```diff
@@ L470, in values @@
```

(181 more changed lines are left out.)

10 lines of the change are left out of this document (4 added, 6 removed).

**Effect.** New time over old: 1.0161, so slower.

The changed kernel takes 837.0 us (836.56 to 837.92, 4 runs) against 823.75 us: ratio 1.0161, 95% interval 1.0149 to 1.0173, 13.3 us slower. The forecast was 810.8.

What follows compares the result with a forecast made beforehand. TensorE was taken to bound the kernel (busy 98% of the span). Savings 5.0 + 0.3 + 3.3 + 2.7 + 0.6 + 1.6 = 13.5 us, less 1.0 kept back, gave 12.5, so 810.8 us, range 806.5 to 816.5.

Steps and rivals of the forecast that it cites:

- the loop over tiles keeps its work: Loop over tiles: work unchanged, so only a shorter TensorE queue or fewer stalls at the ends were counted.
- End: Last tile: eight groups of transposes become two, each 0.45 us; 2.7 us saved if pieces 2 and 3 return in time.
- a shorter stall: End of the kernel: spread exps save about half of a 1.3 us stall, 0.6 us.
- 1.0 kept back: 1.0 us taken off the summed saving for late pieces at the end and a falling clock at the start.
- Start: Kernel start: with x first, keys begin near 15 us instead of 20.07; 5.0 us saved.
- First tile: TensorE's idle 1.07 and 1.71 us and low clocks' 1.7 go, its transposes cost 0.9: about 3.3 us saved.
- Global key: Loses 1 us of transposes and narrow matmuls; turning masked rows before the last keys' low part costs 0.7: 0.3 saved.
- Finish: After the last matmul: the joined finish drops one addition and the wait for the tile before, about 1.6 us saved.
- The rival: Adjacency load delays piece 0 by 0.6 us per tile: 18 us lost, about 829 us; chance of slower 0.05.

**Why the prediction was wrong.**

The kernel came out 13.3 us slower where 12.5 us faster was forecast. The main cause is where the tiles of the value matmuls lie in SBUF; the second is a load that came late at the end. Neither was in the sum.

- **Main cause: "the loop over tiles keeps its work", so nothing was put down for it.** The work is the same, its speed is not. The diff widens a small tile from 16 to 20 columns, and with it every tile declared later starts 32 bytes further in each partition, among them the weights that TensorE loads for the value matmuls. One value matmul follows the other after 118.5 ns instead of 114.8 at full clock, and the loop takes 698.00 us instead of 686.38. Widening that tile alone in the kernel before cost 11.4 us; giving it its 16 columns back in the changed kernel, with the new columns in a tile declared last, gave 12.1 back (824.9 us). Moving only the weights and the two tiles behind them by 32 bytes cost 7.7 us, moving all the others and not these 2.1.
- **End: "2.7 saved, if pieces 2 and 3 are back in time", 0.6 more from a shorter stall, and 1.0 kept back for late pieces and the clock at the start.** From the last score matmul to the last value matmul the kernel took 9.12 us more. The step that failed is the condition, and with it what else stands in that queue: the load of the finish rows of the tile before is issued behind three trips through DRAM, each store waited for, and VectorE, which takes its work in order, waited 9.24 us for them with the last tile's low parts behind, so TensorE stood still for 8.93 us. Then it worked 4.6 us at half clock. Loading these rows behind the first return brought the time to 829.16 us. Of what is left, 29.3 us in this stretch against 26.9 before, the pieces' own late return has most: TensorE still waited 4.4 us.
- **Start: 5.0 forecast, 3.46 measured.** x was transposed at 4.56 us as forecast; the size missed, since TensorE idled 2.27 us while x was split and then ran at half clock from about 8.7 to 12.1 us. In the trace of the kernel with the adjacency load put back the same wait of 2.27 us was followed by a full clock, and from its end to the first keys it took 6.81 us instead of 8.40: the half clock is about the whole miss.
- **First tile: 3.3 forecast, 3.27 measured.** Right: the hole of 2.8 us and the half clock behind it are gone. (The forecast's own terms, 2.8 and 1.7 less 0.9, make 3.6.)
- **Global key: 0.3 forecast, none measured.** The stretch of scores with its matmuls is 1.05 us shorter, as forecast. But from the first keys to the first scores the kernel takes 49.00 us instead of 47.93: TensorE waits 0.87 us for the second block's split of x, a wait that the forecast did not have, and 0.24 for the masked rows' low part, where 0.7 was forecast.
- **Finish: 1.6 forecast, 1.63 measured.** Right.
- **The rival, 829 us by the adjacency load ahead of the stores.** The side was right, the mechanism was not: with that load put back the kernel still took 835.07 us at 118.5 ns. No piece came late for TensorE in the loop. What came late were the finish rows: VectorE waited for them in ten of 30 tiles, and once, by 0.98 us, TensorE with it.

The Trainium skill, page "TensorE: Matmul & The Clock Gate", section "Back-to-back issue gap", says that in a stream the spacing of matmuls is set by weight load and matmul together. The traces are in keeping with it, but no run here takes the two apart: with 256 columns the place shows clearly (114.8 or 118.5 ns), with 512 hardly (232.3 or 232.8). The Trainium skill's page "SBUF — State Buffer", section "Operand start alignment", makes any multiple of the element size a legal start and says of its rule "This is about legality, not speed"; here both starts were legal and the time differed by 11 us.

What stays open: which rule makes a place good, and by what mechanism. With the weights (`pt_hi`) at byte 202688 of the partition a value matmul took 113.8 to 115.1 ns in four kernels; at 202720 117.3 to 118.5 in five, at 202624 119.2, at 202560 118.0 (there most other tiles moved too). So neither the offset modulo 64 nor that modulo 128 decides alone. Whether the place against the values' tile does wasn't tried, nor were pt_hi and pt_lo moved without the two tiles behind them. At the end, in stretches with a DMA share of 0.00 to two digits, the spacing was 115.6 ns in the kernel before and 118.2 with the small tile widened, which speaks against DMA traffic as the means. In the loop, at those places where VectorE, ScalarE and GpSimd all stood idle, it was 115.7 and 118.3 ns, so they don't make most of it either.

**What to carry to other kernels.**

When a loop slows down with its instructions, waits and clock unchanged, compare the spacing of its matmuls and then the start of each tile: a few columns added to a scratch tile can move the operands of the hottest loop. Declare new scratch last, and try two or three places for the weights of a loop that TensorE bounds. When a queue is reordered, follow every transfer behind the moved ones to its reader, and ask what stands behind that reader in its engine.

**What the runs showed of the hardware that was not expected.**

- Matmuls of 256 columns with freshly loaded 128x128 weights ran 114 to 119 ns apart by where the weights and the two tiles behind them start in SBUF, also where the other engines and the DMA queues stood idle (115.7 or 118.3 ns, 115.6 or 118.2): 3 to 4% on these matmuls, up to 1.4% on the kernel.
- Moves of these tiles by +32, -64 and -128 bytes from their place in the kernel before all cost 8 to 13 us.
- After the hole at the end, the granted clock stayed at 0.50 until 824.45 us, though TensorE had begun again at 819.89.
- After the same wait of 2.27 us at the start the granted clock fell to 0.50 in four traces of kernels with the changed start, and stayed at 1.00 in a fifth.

════════════════════

In the entries above, identify each line that includes the string "stayed", then copy it.

## [WRITTEN RESPONSE]
- After the hole at the end, the granted clock stayed at 0.50 until 824.45 us, though TensorE had begun again at 819.89.
- After the same wait of 2.27 us at the start the granted clock fell to 0.50 in four traces of kernels with the changed start, and stayed at 1.00 in a fifth.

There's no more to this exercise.